Around half of the children born each year with profound congenital deafness have a definite gene mutation that has caused their condition. One gene identified is the PTPRQ gene. This has been researched after it was implicated as the cause of inherited deafness in several affected families. The advent of DNA technology has made further work on these families possible and has confirmed this gene as having a definite association with profound deafness. The work has also enabled researchers to identify two more genes that also cause deafness.

The three genes are different but encode proteins that play an important role in the process that leads to development of the hair cells in the cochlea of the ear. These tiny hair cells line the cochlea and the ear canal, where they sway about in the fluid picking up every tiny vibration.
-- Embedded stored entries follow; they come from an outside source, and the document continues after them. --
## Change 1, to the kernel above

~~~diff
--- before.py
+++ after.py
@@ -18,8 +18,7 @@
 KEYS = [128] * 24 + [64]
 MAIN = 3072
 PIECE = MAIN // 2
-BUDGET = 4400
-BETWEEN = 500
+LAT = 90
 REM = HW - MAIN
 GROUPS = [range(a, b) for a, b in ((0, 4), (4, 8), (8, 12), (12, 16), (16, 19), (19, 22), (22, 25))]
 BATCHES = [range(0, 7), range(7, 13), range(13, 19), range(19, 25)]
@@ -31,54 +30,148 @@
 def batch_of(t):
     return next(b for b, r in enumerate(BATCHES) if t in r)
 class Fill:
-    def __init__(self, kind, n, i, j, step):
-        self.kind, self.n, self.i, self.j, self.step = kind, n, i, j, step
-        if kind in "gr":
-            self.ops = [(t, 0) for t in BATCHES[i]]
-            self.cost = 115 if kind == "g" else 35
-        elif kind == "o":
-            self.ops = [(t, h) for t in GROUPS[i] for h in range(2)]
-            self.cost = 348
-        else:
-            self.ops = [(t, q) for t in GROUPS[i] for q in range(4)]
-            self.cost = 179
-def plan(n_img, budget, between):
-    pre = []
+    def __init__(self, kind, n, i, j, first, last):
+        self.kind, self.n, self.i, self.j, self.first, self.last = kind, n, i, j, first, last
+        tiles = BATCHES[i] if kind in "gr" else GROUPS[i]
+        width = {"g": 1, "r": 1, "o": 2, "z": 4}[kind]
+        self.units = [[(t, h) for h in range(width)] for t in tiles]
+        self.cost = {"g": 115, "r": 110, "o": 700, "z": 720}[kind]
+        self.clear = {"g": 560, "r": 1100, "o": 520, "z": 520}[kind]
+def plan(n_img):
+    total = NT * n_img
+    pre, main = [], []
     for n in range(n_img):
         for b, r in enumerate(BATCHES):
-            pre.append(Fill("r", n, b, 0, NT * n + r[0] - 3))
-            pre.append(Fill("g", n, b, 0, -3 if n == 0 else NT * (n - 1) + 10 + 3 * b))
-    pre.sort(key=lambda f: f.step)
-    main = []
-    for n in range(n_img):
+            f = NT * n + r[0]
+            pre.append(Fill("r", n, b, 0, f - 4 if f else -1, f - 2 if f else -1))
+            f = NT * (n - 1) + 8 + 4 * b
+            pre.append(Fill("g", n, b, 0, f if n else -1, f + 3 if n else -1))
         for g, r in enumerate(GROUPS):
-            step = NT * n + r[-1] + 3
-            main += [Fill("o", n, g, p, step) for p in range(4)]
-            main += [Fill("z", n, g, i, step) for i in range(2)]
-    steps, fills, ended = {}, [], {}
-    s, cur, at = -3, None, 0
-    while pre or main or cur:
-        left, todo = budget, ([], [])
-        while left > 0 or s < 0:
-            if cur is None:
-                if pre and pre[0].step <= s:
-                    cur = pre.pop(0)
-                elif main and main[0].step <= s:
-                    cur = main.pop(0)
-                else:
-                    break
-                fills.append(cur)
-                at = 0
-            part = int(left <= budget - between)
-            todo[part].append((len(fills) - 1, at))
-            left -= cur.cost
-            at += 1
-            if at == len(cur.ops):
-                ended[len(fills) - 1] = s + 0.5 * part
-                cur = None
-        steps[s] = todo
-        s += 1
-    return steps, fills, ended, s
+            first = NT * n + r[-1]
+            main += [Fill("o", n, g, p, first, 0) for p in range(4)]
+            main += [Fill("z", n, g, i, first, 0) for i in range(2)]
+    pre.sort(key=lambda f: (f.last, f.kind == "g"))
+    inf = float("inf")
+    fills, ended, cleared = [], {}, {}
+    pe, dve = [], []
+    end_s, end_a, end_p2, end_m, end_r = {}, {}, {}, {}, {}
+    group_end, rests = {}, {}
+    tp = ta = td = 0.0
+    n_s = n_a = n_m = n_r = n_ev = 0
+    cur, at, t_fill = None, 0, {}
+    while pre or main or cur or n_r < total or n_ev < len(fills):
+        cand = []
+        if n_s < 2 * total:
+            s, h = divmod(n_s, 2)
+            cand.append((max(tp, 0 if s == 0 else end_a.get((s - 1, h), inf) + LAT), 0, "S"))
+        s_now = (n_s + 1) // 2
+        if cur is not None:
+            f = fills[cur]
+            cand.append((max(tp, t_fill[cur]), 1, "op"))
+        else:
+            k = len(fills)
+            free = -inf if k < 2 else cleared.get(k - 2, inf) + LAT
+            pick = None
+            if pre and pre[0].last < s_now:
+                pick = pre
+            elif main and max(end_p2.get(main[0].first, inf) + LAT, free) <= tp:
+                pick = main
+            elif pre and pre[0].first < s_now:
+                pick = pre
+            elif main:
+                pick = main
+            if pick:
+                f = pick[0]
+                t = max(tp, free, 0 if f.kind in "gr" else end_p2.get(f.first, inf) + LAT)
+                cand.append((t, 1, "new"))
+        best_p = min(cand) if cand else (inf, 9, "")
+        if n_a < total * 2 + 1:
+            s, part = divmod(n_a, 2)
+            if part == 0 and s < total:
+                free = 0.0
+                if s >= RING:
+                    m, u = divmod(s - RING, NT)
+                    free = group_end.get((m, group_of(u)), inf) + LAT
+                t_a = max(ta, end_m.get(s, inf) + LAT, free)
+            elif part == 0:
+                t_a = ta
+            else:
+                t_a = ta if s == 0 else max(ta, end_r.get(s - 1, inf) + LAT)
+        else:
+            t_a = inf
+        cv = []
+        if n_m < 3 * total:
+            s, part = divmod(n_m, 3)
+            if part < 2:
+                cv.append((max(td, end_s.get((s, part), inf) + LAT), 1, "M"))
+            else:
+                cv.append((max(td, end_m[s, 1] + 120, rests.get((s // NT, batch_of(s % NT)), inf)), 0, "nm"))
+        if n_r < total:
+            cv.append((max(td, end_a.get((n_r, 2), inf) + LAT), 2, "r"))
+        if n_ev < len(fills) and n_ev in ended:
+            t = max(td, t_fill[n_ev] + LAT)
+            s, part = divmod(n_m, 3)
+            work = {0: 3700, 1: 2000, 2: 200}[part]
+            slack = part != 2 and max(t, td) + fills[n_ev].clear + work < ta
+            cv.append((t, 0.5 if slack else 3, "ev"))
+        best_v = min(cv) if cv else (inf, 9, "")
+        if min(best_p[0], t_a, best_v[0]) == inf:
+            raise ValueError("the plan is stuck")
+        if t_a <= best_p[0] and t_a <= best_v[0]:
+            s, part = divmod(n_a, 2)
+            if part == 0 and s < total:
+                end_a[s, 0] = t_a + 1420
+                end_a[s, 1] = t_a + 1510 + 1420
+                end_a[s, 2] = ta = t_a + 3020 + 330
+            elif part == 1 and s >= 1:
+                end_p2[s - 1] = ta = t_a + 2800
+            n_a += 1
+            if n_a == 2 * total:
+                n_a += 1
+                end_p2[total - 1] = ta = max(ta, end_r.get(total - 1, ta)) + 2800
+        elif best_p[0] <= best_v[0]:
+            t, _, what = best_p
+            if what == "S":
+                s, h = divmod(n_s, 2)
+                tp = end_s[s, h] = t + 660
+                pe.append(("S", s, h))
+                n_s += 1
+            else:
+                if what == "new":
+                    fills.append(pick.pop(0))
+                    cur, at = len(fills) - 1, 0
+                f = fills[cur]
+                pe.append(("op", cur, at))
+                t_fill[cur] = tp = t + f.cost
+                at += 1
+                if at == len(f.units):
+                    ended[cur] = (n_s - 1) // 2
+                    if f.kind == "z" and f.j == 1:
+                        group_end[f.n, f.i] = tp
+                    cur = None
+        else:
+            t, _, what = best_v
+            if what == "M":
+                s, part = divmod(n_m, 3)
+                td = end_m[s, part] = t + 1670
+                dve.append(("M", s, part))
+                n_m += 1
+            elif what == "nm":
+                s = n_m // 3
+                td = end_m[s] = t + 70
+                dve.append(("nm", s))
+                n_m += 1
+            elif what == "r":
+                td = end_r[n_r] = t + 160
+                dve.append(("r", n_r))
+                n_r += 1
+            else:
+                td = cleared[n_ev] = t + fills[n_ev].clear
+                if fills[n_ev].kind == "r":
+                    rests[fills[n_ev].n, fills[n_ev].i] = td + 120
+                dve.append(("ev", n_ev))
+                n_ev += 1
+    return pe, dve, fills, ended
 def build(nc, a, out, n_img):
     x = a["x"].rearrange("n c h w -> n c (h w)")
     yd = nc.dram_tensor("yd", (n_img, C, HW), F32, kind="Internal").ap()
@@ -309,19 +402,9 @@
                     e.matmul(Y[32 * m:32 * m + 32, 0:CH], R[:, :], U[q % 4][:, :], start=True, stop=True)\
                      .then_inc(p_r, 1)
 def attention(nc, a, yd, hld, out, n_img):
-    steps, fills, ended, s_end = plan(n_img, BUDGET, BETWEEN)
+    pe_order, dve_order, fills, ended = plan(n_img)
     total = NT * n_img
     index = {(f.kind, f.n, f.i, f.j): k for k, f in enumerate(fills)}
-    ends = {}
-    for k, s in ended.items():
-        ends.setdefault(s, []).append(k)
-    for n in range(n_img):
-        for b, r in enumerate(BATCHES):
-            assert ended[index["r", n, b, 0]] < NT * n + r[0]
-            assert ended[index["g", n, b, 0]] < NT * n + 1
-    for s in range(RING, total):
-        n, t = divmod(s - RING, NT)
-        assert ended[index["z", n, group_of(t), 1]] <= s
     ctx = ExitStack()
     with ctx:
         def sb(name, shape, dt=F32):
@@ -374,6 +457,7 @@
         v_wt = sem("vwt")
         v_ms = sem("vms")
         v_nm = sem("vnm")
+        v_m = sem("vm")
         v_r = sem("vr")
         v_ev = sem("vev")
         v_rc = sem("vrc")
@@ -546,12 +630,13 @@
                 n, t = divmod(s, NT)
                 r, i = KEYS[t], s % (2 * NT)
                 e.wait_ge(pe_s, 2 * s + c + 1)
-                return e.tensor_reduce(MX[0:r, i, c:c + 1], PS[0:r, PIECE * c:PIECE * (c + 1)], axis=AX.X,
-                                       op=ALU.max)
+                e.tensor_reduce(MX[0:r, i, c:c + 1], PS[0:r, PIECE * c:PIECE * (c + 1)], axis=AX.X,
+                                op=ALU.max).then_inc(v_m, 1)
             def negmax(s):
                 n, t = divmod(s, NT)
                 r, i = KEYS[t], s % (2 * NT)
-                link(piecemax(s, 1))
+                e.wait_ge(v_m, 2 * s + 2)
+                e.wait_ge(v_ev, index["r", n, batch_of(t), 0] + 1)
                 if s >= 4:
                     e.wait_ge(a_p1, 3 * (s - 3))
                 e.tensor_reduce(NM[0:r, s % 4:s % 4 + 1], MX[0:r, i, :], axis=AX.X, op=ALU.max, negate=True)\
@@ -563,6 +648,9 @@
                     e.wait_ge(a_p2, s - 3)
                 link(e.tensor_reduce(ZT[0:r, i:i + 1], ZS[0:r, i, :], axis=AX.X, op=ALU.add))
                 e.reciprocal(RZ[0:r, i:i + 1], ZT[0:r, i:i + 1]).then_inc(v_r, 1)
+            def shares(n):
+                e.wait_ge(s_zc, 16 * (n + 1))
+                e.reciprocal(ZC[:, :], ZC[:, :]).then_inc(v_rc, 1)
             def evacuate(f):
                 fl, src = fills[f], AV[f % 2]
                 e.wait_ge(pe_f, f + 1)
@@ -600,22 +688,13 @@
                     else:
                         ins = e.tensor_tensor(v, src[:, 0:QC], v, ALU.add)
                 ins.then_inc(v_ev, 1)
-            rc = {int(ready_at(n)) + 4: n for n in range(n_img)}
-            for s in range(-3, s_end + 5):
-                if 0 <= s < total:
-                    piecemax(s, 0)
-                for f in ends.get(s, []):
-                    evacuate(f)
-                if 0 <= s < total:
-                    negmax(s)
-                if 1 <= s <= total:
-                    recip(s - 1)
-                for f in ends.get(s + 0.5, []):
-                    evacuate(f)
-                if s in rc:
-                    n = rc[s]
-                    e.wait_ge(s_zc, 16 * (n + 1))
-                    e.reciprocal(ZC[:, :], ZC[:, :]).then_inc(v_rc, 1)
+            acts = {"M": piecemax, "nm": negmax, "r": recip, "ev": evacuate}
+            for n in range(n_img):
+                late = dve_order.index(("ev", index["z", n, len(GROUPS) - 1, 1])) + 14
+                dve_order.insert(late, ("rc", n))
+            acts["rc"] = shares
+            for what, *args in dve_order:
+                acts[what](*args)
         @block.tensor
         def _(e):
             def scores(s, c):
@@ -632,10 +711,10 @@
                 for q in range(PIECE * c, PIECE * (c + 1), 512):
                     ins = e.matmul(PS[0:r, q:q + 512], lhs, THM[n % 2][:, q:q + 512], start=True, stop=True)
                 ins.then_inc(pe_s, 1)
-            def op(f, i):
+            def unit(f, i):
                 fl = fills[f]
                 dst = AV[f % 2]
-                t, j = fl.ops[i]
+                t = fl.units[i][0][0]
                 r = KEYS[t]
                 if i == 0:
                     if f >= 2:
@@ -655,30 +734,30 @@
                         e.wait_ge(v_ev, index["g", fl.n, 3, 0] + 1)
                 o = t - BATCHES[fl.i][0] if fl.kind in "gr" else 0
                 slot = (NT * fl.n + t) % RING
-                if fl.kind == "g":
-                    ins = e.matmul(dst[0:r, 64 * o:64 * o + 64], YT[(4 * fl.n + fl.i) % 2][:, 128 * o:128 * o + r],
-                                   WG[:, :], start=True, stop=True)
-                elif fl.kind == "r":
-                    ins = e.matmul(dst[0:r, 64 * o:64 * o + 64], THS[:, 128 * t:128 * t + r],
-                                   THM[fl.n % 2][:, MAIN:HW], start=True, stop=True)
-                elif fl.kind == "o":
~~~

The hair cells are sensory receptors that link to other cells that transfer this information into electrical nerve signals that then go to the brain where they are perceived as sounds. Damage to a large number of hair cells, such as by taking a drug that destroys them, can lead to deafness. In children born with profound deafness, with mutations in any one of these three genes, the hair cells fail to develop. After birth, nothing can really be done to stimulate them to develop, so the neural pathways that would allow hearing are never made.

Genetic Testing and Deafness

Now that some of the genes responsible for congenital deafness have been found it is very possible to develop tests to be able to screen parents to see if they are likely to have a child affected in this way. Developing such a test may be technically straightforward but it is ethically quite complicated. Deafness as a disability does not stop a child or adult leading a full, active, productive and enjoyable life and many people question whether it is right to develop tests that might lead some parents to abort foetuses who may be born deaf.

Others argue that parents have the right to choose and some people would not want to have a deaf child. It is a difficult problem to argue that people should be forced to have a child that they do not want, or to prevent the research that develops a test to show whether parents are carriers of one of the genes for deafness.

Parents who already have one child born profoundly deaf are also divided on the issue. They know that they stand a much greater chance of having other children who will also be deaf, and there is much discussion about whether to offer pre-implantation diagnosis to them. This technique is done as part of an in vitro fertilisation treatment. The conception takes place outside the mother’s body and the embryos are tested to see if they carry any of the deafness genes. Only foetuses that don’t would then be implanted to bring about a potential pregnancy.

Advice from the National Deaf Children’s Society

The policy of the NDCS is against limiting choice for parents and individuals but it does stress that deaf children can live happy and fulfilled lives and can attain and achieve the same level of abilities in many areas of life as children who can hear well. Parents or prospective parents facing this issue may find it useful to have detailed genetic counselling to help them reach a difficult decision.